Update 2008sep19: Summary of lunch discussion:

Gabe, Dan, Aaron, Paul, Nathan and I attended. Everybody contributed to the discussion. Paul and Nathan reported their experiences with other event systems.

Paul described a channel-based system that he was not happy with, for reasons resembling those I pointed out in the blog -- insufficient filtering. The system he uses also has other issues, like massive switch-case filters within subscribers -- which misses one of the major points of using type-based filtering and one of the major benefits of event systems. He described an augmentation he implemented that took some inspiration from C# "delegates". His scheme uses C++ method pointers and uses the special and arcane .* and ->* method pointer invocation syntax. I have often thought about situations where that could be used but rarely (never?) seen it exploited, so this might be a good example of it. Paul also described a hypothetical system which involved layers of subscribers, each of which filter and selectively redistribute messages.

Nathan said his team evaluated Insomniac's Event/Delegate system but decided to write their own which uses type-based filtering, because their needs are simple. Their system suffers from the same problem described in the original post, that multiple subscriber objects receive messages of the proper type but not intended for that particular object. This situation apparently arises when the event system is used to postpone delivery -- i.e. where the publisher knows the subscriber. So to some extent one could claim this was out-of-domain usage for an event system, which is supposedly intended to decouple depencencies between systems, but in practice we all also use event systems to exploit the asynchronous nature, even with tight coupling between publisher and subscriber.

3 comments:

Dr. Michael J. Gourlay said...
This post has been removed by the author.
pdutka said...

So basically, we have a situation where there is a generic event type, like physics collision. If a listener were to subscribe to the "Physics Collision" event, then it will receive all types of collisions. The goal is to filter the event type before it is sent to the listener.

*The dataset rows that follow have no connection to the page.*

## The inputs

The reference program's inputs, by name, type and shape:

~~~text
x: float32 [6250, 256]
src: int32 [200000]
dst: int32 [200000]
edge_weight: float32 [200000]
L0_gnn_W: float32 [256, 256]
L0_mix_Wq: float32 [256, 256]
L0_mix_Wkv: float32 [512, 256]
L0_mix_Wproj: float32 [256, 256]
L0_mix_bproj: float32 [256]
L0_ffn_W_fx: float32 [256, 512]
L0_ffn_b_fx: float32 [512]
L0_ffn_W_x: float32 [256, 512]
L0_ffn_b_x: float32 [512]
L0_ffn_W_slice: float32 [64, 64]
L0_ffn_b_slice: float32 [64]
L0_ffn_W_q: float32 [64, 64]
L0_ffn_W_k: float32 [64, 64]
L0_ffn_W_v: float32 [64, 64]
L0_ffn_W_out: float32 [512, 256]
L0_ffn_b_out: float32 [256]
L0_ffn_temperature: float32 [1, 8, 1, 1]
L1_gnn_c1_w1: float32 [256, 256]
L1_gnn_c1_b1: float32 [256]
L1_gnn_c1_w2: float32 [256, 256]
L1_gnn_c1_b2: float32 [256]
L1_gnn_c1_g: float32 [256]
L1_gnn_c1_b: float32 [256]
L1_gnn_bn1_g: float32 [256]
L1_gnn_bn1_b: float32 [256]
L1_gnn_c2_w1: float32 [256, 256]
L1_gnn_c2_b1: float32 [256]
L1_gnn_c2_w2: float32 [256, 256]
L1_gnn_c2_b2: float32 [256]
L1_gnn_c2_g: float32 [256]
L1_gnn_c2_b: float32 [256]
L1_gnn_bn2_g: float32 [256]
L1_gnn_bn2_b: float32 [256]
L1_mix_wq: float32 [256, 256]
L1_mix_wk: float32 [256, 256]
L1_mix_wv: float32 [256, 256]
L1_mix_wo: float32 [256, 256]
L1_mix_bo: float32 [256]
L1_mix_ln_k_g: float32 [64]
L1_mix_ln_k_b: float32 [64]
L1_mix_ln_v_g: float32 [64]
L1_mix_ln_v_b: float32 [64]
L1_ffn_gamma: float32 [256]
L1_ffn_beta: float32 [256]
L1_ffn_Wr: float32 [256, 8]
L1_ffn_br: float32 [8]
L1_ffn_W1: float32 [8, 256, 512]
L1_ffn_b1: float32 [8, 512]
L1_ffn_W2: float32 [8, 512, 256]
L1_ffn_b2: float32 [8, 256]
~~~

One way would be to have a filtered collection. A ball vs. ball, ball vs. pocket, etc., would all trigger a collision event, passing along an ID (say a bit field) for that collision type. The event mediator would then look through all of the listeners subscribed to the "Physics Collision" event, and only notify the listener if its ID filter marks that event type as desirable. While better, this still seams to suffer from the "for each matching event type, pass along" issue as occurs with channel based systems.

What if instead the inheritance model were used to filter events? With this approach, we could have varying degrees of filtration while maintaining the direct notification of publisher to describer that is the heart of an event system.

If we have "Physics Collisions" as an event, and each subsequent event type inherit from it, we can provide both the filtration we need, along with event specialization (i.e. provide extra data for that type of collision).

For example, the "Ball vs. Ball" and "Ball vs. Pocket" are both unique events that inherit from "Physics Collision", then each can be subscribed to individually. So the audio system can subscribe to "Ball vs. Ball" and only receive that event. Because that event inherits from a parent event, the parent event is also triggered, thereby notifying any subscribers to it has, such as the animation system.

Dr. Michael J. Gourlay said...

That's a good use case, and I believe the bitmask flavor of content-based filtering covers it. The event message can have bitfields for the various collision subcategories. Each subscriber can use a mask to identify which subcategories it cares about, and set its value accordingly. If the subscriber wishes to be more discriminating, then it can set more ones in the mask. If the subscriber wishes to receive a broader spectrum of messages then it can set more zeros in the mask.